The BBC said they received nearly 900 complaints about the documentary from people in the U.K. The documentary cannot be viewed online in the U.S., but perhaps the biggest debate is raging online - where columnists, lawmakers, groups and regular people are weighing in to blast or cheer the BBC's work.
Baroness Finlay of Llandaf, one of the U.K.'s leading opponents of legalizing assisted suicide, told the South Wales Echo that the documentary showcased Smedley's death as if "he was on a conveyor belt." She found the documentary "worrying" because of how it injected itself into a major legislative debate.
Assisted suicide is illegal in U.K. but legal in Switzerland.
"A change in the law would, for the first time in this country, legalize killing people," she told the South Wales Echo. "When you change the law you don’t just change it for a small number of very clear-minded people, but you remove protection for lots of people who are very vulnerable, who can easily be made to feel a burden by their families and the care system."
On Twitter, many of those who watched the documentary praised it. Some said it was moving for showing the human side of terminal illnesses and the decisions families must make about how to move forward. A quick search on Twitter shows dramatic responses: That people had sobbed while watching it, been enraged about how it was handled. Some said they felt that everyone should have to watch it before they ever debated the issue again.
For others, the show was a shocking and disturbing display. Nola Leach, CEO of the Christian social-policy charity CARE, was one of those people.
“I rather thought that we had moved on from the days when people gathered in crowds to watch other people die," Leach told the Christian Post. "That the BBC should facilitate this is deeply disturbing. One wonders whether the BBC has any interest in treating this subject impartially."

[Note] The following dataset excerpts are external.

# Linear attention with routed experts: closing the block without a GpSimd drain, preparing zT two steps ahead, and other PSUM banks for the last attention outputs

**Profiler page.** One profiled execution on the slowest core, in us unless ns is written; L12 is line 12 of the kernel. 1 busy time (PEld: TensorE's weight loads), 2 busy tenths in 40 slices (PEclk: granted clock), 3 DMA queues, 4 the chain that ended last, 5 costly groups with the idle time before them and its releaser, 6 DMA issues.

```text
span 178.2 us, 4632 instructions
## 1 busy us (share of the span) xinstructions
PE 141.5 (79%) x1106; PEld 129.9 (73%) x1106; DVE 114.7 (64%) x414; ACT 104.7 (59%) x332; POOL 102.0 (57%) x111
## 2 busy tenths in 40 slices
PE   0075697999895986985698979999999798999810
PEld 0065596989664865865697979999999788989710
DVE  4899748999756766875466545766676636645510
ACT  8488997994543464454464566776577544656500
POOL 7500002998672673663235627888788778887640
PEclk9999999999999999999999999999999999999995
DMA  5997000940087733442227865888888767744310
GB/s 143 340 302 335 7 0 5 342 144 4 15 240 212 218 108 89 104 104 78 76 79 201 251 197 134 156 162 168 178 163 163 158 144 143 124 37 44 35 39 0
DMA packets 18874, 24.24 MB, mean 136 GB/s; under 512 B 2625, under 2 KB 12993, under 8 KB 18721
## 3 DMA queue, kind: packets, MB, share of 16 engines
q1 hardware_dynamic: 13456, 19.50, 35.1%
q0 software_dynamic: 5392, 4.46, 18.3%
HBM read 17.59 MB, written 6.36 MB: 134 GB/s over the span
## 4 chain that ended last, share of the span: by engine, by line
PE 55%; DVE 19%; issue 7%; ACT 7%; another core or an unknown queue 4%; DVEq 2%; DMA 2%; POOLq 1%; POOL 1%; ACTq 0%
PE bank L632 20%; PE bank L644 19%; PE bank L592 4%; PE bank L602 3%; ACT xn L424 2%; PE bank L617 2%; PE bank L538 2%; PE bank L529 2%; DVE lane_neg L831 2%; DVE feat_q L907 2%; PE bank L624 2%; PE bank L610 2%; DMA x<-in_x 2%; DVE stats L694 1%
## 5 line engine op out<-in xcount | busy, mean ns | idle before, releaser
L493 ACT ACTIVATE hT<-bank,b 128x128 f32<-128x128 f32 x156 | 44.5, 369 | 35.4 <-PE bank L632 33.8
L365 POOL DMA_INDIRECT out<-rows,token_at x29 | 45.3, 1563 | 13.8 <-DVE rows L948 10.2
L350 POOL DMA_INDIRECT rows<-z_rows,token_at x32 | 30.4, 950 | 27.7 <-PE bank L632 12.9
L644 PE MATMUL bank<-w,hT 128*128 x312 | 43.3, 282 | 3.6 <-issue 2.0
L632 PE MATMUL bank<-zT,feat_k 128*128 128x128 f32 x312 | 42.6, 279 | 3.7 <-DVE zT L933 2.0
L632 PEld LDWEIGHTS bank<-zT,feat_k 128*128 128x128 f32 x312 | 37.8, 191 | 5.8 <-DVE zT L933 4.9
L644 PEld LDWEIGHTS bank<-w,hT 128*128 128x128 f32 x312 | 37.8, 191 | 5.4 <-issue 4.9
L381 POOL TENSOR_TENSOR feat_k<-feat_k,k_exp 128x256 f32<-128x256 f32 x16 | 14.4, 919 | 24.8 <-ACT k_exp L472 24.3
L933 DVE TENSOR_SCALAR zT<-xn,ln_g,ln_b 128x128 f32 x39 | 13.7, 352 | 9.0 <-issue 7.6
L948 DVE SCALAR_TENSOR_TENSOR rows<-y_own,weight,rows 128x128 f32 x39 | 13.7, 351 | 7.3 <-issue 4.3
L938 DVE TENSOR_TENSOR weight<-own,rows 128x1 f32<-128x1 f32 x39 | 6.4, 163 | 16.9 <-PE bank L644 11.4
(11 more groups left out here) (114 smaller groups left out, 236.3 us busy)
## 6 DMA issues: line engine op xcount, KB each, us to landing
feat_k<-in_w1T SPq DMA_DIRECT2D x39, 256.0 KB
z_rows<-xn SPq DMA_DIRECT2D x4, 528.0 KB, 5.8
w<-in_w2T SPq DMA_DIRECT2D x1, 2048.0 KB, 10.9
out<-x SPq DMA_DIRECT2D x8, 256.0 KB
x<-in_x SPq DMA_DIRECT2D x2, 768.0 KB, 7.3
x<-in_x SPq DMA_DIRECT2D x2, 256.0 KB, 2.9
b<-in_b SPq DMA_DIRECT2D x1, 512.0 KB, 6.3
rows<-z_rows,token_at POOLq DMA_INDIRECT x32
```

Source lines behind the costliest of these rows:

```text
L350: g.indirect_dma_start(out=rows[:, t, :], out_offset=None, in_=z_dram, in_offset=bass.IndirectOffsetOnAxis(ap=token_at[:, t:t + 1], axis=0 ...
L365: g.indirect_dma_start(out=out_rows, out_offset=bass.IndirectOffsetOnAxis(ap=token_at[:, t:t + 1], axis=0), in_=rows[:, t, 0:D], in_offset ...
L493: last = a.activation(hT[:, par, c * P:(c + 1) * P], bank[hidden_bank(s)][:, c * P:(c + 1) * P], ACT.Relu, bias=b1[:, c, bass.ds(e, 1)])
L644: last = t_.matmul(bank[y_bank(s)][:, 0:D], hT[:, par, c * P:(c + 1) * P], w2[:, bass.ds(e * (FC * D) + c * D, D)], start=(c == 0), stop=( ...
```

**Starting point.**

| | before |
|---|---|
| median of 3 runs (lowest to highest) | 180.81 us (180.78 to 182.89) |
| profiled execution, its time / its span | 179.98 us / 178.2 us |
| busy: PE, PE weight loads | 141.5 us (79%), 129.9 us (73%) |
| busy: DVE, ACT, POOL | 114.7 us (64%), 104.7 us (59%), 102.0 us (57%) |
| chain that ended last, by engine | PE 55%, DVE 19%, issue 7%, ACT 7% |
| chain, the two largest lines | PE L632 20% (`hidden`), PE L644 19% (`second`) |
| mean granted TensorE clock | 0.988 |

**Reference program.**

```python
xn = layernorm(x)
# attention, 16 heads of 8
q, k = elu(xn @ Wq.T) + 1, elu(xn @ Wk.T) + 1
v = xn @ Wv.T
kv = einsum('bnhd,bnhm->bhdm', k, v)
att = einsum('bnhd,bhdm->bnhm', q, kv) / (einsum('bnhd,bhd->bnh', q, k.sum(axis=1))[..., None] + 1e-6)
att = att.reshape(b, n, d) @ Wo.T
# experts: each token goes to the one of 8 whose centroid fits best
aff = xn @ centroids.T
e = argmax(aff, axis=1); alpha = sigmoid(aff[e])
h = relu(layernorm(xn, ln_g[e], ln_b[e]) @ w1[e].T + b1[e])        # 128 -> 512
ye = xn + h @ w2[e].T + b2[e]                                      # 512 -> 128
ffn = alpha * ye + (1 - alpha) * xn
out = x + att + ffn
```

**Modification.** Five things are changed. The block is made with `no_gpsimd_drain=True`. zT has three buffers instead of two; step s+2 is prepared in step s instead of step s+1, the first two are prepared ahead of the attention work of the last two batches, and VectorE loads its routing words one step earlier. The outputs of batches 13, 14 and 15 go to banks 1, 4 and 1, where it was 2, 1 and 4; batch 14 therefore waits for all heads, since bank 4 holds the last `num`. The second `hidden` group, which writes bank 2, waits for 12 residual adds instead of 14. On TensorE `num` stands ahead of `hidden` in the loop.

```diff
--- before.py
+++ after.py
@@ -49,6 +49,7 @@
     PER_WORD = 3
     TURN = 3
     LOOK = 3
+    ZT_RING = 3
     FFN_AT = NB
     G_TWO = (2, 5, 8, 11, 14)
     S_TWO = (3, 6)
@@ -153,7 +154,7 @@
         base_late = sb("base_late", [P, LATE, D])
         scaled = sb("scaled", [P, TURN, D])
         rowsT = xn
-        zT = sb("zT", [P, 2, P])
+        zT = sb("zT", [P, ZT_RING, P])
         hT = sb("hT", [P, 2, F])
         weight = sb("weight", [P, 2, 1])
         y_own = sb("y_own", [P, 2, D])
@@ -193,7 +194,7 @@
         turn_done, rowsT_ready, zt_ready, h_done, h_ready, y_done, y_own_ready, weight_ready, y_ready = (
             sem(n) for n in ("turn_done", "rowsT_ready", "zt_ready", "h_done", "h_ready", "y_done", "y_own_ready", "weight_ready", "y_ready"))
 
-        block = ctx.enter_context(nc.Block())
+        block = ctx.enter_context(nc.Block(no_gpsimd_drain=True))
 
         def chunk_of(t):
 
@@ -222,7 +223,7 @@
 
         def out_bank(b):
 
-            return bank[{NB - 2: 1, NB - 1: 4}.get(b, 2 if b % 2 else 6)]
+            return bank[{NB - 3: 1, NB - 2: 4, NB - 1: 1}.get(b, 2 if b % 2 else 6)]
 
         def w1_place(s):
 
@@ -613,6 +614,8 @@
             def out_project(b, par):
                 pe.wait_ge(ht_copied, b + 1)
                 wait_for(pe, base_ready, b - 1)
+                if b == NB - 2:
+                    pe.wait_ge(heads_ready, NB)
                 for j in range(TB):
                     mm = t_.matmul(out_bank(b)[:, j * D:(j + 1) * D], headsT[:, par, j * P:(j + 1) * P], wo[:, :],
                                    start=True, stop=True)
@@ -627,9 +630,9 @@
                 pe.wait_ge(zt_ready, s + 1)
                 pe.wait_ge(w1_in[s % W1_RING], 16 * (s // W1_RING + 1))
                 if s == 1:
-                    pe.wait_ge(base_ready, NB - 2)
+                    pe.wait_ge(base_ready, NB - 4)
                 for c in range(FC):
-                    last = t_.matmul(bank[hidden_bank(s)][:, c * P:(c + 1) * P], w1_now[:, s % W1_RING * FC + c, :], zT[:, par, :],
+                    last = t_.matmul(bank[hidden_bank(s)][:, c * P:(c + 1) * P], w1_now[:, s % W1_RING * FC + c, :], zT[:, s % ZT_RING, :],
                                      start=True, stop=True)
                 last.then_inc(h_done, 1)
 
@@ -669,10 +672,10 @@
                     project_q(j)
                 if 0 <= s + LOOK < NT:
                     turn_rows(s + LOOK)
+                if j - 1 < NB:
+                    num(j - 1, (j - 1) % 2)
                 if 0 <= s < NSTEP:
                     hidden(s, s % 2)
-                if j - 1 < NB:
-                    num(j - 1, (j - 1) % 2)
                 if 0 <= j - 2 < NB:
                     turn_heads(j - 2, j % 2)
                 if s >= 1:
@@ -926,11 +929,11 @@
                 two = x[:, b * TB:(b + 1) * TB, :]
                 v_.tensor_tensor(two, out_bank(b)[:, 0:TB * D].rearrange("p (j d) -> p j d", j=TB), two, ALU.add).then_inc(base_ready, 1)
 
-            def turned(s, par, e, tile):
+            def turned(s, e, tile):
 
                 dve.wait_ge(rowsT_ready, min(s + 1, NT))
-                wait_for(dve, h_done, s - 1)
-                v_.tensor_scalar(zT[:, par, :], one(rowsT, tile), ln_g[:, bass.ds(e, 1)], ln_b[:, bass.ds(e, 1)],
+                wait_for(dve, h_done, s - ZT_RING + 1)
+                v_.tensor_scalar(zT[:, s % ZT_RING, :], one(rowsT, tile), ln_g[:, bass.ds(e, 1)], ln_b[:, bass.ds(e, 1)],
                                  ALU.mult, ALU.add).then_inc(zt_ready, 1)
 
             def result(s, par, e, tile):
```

Even in the U.S., where physicians in Montana, Oregon and Washington can aid in assisted suicide, reaction was strong.
Chris Hampson, the Director of Foreign News for NBC, wrote for MSNBC about his experience watching the documentary. "I watched a man die on television last night. Not in some Hollywood crime mini-series, but for real."

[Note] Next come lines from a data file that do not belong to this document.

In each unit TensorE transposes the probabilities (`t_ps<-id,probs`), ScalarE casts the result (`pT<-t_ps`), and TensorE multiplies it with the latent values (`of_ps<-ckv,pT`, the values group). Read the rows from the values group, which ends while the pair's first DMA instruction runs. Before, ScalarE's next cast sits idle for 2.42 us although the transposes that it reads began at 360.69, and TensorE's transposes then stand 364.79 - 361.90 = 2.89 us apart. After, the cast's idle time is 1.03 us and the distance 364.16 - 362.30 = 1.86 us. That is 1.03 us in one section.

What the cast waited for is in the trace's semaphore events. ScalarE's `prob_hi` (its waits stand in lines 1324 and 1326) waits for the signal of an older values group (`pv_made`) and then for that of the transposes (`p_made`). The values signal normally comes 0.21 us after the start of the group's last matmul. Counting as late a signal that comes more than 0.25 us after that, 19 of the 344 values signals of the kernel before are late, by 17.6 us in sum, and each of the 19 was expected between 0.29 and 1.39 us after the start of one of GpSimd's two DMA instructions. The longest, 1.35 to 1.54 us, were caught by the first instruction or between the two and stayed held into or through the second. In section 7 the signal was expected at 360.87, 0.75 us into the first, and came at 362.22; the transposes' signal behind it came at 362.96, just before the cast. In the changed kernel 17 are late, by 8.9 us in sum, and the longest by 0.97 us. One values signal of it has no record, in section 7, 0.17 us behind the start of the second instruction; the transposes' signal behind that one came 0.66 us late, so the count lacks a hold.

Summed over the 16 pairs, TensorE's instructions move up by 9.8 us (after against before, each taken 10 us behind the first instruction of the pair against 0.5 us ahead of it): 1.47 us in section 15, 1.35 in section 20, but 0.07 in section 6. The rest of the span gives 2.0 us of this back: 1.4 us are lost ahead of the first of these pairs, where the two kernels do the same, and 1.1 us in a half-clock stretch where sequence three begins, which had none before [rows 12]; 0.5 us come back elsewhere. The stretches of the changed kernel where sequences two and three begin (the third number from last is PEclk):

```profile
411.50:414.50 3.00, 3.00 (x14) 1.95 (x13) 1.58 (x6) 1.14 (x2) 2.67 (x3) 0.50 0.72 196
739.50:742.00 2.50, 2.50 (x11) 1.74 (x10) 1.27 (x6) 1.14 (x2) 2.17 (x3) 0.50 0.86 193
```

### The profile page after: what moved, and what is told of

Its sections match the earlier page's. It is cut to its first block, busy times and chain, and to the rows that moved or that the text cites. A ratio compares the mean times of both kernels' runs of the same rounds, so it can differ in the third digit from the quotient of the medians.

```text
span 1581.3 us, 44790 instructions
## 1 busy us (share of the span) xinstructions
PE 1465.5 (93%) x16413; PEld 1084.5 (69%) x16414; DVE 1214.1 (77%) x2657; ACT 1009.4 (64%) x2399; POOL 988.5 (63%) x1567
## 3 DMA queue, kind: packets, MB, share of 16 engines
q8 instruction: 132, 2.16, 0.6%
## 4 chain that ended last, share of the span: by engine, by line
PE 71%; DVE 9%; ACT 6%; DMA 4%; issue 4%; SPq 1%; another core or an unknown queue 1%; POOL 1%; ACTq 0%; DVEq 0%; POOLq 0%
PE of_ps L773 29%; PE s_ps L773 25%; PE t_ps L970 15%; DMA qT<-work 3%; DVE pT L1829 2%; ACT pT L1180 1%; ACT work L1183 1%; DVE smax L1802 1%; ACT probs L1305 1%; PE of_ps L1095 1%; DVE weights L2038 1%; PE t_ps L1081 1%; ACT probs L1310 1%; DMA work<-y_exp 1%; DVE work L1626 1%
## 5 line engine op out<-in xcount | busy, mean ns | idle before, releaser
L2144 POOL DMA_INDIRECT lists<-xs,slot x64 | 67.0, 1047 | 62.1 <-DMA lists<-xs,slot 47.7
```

Hampson, as many journalists have, said he has been around people who were about to die, or had died, but that this was different.
"This was the first time I’d been witness to the moment when a person passes from life to death," he wrote. "That it was by choice, made it even harder to watch. I admit to tears rolling down my face."
It's clear the documentary has brought about a debate and public discussion of the issue and life. "Choosing to die" misses the depth of life, a Guardian column proclaimed.
The movie raises key questions about how a society handles death: Does a person have the right to die when they wish to do so? And should they be able to enlist someone else to help them?
For Pratchett - the answer is still unclear. He doesn't know if he wants to die that way.
For him, the film was a way to show his frustration that he doesn't even have the option in the U.K. He also said he was "moved" by the death that was aired on TV - and the documentary only affirmed his support for assisted suicide.
"The incongruity of the situation overtakes you," he told NPR. " A man has died - that's a bad thing; but he wanted to die - that's a good thing."